*** Opening of Input data ***

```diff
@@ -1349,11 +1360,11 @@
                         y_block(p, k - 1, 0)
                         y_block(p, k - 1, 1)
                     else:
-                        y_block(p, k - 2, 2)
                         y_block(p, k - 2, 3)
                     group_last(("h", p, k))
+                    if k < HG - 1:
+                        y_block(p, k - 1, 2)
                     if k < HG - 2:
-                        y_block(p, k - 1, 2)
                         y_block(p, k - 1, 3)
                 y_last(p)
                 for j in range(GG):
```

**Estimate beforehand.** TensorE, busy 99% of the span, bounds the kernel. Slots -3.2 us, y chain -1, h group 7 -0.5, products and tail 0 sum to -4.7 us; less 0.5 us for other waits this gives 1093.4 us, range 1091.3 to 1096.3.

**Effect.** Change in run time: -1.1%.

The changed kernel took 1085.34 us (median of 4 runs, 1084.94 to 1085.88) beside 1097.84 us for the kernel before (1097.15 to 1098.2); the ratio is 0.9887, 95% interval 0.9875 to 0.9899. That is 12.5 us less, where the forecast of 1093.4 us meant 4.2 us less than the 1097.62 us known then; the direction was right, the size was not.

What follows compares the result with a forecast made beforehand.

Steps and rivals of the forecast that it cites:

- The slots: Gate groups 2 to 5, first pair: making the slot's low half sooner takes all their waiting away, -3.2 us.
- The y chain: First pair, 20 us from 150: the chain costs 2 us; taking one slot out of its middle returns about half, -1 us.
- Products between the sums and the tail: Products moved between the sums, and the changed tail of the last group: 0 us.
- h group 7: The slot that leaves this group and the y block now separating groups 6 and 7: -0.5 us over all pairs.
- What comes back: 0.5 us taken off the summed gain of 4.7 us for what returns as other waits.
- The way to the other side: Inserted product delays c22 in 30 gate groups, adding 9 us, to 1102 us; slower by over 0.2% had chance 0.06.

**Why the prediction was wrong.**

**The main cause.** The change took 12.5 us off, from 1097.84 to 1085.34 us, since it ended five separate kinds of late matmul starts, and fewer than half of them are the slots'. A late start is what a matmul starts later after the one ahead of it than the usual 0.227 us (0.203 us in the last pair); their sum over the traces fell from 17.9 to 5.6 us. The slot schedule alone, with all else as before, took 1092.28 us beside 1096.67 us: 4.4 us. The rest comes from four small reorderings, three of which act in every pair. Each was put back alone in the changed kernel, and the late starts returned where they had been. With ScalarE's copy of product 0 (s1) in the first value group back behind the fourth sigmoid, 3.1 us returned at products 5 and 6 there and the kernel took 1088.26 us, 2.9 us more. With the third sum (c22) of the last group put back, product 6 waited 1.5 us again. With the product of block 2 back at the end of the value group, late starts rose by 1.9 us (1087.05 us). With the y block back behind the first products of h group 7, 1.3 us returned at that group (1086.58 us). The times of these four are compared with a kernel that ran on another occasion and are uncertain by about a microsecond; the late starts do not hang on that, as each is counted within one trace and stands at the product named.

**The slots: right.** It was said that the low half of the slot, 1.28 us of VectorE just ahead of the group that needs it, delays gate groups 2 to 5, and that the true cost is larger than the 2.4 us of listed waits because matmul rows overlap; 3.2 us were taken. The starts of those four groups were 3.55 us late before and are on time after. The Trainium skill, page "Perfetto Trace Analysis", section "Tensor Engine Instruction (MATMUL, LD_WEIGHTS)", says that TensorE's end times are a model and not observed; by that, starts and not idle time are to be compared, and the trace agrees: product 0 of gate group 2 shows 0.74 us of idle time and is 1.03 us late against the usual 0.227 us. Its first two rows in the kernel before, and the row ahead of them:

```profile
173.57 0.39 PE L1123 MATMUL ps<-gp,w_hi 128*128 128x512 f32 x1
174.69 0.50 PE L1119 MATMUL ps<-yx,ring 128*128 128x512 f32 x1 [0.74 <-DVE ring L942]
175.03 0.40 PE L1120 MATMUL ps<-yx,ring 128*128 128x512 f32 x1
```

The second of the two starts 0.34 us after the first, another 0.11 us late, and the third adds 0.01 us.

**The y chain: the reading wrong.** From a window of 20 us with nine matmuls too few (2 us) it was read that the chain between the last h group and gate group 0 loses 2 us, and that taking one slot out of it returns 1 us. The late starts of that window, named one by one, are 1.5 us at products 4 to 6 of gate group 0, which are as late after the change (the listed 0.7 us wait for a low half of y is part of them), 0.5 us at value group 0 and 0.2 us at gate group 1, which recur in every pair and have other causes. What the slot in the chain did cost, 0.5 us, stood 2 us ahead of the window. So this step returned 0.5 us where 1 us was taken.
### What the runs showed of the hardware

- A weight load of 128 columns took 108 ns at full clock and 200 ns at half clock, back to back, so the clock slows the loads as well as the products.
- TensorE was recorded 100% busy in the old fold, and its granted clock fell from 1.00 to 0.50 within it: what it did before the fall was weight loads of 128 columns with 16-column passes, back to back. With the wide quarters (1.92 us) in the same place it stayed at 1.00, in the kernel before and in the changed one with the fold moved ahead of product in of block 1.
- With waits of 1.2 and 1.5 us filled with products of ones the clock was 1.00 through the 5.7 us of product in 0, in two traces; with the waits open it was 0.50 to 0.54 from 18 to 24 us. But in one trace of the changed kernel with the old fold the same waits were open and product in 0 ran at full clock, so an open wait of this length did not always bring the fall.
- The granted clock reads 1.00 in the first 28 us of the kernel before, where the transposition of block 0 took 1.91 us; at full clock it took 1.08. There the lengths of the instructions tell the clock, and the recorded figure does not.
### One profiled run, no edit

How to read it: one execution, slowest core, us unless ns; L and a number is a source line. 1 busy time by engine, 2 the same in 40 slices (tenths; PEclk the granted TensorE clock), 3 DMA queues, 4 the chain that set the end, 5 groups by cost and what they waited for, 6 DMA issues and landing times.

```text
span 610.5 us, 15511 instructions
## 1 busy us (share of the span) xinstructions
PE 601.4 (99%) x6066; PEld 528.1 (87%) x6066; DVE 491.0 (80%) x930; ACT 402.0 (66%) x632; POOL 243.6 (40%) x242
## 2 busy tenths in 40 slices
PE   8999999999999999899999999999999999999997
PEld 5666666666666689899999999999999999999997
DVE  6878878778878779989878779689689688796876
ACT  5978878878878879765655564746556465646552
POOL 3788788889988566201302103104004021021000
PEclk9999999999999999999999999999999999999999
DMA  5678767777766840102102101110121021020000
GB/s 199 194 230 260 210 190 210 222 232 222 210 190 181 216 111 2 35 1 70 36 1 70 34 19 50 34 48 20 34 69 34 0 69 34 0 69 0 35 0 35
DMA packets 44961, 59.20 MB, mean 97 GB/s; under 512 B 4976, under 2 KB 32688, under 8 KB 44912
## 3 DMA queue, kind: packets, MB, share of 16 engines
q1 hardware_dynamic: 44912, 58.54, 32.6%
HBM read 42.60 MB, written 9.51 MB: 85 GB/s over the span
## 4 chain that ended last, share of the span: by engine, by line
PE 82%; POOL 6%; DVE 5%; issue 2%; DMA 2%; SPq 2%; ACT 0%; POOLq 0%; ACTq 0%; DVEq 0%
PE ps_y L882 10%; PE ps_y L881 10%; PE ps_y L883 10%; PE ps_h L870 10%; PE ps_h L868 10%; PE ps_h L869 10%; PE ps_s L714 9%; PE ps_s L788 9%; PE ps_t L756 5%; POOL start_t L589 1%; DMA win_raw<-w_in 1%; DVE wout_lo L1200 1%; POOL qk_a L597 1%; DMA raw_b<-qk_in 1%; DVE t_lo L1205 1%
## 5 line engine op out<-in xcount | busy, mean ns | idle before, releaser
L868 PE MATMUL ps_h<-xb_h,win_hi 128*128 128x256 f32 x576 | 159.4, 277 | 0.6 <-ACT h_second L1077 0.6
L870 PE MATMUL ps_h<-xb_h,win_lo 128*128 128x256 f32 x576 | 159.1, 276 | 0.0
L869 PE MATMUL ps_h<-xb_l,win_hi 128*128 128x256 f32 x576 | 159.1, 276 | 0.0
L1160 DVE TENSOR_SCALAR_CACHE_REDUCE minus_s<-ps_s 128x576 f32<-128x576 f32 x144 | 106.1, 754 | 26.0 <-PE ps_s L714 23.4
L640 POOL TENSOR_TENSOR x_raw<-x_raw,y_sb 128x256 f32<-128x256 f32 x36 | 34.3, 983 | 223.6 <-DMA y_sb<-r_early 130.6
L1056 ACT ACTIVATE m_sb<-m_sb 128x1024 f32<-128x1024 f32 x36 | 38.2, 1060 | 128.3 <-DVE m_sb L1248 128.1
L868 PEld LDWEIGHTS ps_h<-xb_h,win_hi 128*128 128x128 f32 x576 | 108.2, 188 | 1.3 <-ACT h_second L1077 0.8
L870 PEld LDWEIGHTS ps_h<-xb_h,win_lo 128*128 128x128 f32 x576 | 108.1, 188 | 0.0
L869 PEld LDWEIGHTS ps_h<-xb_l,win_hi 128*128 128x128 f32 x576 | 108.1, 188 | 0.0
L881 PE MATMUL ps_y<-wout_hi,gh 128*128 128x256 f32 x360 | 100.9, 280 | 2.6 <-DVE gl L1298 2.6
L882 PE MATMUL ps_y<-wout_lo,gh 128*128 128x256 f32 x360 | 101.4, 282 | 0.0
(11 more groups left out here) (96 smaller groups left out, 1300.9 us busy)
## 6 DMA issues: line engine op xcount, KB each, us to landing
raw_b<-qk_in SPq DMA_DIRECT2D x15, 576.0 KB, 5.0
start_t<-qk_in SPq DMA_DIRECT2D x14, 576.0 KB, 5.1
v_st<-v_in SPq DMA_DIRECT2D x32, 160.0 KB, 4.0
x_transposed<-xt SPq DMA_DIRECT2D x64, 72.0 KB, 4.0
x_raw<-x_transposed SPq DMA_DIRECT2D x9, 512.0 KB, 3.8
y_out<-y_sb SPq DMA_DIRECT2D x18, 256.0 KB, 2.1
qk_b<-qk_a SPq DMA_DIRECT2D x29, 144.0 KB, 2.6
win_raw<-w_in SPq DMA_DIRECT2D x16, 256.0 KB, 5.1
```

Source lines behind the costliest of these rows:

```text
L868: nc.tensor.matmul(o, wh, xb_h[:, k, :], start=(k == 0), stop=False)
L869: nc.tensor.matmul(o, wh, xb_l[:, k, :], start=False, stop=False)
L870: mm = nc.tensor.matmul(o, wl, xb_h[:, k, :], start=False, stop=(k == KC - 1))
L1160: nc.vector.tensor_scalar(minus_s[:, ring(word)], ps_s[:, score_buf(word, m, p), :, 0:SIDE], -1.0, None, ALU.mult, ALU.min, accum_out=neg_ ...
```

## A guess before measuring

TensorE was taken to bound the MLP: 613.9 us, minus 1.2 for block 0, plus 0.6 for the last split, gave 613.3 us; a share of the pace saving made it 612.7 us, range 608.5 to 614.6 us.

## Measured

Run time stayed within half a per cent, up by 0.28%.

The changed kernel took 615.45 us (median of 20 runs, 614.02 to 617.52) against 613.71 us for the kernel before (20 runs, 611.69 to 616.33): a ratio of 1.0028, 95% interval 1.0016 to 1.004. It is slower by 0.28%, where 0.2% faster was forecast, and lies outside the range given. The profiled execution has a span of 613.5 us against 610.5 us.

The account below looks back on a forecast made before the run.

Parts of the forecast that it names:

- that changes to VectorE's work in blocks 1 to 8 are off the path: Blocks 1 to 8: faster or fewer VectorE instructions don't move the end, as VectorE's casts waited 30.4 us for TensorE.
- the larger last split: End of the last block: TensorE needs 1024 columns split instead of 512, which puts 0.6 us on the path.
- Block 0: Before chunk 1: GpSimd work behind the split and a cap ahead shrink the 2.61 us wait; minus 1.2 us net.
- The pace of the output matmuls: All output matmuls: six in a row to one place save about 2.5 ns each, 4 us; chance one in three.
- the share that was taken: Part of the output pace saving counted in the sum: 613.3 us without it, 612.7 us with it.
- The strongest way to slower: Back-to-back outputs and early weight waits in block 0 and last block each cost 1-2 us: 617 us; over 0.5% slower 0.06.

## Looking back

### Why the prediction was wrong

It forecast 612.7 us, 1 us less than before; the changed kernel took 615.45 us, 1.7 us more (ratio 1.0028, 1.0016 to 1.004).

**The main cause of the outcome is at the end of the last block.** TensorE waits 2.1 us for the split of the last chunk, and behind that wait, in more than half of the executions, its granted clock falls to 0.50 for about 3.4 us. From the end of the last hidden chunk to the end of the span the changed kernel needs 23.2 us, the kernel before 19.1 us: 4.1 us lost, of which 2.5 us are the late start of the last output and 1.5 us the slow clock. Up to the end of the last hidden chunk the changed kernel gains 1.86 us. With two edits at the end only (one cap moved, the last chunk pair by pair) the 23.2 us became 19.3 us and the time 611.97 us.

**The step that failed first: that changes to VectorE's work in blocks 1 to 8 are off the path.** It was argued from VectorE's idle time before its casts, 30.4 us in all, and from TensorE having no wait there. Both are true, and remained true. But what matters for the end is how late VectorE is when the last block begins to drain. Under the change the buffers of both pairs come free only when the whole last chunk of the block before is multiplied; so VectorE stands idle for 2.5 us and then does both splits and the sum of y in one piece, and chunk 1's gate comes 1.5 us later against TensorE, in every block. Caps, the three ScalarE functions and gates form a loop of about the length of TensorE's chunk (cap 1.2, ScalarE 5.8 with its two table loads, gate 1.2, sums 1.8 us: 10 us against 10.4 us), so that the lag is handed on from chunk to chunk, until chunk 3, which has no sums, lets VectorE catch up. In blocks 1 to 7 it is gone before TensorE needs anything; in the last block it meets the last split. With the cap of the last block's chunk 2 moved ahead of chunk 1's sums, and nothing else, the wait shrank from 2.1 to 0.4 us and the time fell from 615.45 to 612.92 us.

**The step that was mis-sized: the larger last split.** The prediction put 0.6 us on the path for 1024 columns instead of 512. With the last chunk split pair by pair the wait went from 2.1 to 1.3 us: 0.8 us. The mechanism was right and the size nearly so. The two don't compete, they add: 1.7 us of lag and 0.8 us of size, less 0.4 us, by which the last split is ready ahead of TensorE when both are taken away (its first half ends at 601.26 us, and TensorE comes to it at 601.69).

*** Close of Input data ***

Exercise goal: What you return must be an exact retyping of the lines above starting at the line with "Steps and rivals" and ending at the line with "- h group 7: The", and nothing besides.

Reply to the task:
Steps and rivals of the forecast that it cites:

- The slots: Gate groups 2 to 5, first pair: making the slot's low half sooner takes all their waiting away, -3.2 us.
- The y chain: First pair, 20 us from 150: the chain costs 2 us; taking one slot out of its middle returns about half, -1 us.
- Products between the sums and the tail: Products moved between the sums, and the changed tail of the last group: 0 us.
- h group 7: The slot that leaves this group and the y block now separating groups 6 and 7: -0.5 us over all pairs.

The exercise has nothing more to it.